I am also confused so I started studying the steering libraries, and I'll leave here what I find in hopes that this might be useful in expediting the process of implementing the proposal here:

  • one confusing item I found was the difference between reference_callback and reference_callback_unstamped in the steering_controllers_library:

STEERING_CONTROLLERS__VISIBILITY_LOCAL void reference_callback(
const std::shared_ptr<ControllerTwistReferenceMsg> msg);
void reference_callback_unstamped(const std::shared_ptr<geometry_msgs::msg::Twist> msg);

should reference_callback_unstamped also get a STEERING_CONTROLLERS__VISIBILITY_LOCAL?
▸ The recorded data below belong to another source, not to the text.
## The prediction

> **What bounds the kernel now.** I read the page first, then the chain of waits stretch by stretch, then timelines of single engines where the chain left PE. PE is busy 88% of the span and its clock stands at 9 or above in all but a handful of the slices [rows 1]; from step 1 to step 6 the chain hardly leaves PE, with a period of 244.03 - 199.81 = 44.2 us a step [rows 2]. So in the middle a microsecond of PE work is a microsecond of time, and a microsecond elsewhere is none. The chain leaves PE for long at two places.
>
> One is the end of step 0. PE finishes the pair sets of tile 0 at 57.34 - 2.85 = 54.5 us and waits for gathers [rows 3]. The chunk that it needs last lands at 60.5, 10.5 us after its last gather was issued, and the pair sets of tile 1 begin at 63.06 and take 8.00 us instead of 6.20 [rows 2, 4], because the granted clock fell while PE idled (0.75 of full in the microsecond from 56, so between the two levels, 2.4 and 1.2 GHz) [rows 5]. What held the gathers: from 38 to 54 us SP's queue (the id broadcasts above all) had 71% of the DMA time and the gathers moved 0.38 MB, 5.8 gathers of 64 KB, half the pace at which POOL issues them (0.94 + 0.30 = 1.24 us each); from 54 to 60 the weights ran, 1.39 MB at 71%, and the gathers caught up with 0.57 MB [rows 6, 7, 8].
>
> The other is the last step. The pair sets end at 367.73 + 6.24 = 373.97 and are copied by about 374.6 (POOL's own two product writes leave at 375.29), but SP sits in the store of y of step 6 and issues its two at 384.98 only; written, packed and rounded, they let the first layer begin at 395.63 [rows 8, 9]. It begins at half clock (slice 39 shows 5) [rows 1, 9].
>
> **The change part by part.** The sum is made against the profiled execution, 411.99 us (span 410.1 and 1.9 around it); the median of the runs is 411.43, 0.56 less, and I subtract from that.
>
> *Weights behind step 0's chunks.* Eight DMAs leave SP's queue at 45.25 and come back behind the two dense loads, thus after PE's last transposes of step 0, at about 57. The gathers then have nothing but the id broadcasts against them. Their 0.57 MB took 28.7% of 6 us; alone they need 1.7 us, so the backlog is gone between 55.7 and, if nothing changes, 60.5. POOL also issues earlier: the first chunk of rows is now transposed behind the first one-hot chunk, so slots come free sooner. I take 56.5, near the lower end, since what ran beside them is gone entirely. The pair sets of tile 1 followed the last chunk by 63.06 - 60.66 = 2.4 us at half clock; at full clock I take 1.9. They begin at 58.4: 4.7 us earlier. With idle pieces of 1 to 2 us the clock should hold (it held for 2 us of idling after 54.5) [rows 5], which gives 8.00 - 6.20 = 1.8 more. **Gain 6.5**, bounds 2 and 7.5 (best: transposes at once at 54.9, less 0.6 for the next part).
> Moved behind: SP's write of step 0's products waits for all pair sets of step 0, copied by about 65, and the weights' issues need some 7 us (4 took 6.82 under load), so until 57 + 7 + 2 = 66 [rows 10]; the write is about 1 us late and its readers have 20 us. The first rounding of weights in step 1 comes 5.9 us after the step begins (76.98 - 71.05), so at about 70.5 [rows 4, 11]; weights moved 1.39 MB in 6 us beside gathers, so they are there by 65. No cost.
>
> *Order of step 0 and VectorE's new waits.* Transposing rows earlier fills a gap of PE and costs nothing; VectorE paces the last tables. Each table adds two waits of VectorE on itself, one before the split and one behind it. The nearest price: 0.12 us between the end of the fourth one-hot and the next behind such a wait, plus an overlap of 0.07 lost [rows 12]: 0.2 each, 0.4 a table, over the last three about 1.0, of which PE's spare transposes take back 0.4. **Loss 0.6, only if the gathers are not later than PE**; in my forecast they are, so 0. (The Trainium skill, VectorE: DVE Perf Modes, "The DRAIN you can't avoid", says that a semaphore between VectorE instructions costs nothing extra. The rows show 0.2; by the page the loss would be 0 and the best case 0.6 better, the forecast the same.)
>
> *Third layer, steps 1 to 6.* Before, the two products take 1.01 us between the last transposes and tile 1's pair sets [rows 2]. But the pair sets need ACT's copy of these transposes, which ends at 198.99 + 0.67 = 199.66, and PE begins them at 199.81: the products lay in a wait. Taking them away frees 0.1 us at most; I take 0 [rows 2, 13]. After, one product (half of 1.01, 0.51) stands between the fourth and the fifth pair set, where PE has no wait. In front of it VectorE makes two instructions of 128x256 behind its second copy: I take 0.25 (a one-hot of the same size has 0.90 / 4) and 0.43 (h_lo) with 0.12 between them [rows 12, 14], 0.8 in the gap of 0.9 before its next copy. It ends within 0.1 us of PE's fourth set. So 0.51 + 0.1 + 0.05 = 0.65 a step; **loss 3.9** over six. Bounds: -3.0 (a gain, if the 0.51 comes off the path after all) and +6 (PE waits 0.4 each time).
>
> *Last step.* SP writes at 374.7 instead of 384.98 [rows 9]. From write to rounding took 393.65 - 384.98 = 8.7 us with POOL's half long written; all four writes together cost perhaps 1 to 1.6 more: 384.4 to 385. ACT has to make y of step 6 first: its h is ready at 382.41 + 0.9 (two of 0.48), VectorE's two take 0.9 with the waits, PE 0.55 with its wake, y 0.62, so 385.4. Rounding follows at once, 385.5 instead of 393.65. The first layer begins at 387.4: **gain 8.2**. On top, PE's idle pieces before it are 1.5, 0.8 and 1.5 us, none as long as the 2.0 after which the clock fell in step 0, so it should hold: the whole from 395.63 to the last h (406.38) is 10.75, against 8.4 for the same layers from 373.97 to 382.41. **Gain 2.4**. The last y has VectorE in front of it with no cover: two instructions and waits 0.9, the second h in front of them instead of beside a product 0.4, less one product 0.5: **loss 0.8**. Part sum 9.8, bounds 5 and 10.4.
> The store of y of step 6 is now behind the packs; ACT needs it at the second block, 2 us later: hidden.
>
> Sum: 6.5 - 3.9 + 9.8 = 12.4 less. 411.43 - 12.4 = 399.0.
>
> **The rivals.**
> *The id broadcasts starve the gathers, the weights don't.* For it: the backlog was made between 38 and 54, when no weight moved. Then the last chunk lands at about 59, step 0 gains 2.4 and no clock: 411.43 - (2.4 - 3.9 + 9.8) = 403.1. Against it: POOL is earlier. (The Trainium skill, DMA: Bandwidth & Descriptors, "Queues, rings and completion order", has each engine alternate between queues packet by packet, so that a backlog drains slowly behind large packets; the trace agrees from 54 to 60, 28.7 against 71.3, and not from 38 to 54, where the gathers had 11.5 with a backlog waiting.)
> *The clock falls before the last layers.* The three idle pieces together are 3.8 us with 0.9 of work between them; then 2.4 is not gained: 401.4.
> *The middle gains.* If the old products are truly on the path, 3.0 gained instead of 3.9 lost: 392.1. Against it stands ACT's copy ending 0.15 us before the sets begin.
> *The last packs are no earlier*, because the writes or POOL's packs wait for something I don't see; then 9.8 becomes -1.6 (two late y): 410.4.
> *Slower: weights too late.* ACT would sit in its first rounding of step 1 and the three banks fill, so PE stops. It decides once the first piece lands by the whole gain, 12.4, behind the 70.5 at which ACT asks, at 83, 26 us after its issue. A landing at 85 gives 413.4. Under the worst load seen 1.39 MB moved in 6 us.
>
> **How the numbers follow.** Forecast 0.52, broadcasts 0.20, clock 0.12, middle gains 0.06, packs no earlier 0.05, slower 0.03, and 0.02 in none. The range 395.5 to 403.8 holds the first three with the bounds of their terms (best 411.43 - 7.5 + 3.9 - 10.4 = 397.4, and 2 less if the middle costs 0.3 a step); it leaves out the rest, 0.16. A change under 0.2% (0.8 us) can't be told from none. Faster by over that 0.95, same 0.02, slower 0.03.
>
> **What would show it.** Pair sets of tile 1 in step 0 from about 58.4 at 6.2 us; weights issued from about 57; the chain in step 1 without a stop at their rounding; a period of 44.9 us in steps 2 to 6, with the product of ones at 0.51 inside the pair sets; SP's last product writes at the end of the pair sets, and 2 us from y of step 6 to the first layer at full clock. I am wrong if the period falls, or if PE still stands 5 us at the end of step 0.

Also, in reference_callback we have:

if (ref_timeout_ == rclcpp::Duration::from_seconds(0) || age_of_last_command <= ref_timeout_)
{
input_ref_.writeFromNonRT(msg);
}

but in reference_callback_unstamped, after making a new twist message we're never writing to input_ref_:

if (ref_timeout_ == rclcpp::Duration::from_seconds(0) || age_of_last_command <= ref_timeout_)
{
twist_stamped->twist = *msg;
}

Am I missing something or is this a bug?

  • Then, assuming the twist message has been saved, inside update_reference_from_subscribers we set reference_interfaces_ to the linear and angular components of the twist msg:

if (age_of_last_command <= ref_timeout_ || ref_timeout_ == rclcpp::Duration::from_seconds(0))
{
if (!std::isnan(current_ref->twist.linear.x) && !std::isnan(current_ref->twist.angular.z))
{
reference_interfaces_[0] = current_ref->twist.linear.x;
reference_interfaces_[1] = current_ref->twist.angular.z;
}
}

  • Then, inside update_and_write_commands we run update_odometry which is virtual inside steering_controllers_library and each steering controller should define for itself (ackermann, bicycle, and tricycle), which inside each update_odometry two seperate logics are implemented based on open_loop param being set to true or not.

    • If open_loop is true, odometry will update x_, y_, and heading_. I'm not sure if the calculations are correct considering the this current issue but I added a test here and the file can be found at build/steering_controllers_library/odom_test after colcon build. Two cases of going straight and moving-and-turning a little seem to be working correctly. With open_loop set to true, the steering_odometry object should strictly calculate x_, y_, and heading_, which to the best of my knowledge is what's being done, then each steering_controller subclass has to create values for all the joints it has available.
    • With this PR a buggy piece of the code will also be fixed.
    • If open_loop is false, then the values from the states should be read, and from them should the odometry be updated.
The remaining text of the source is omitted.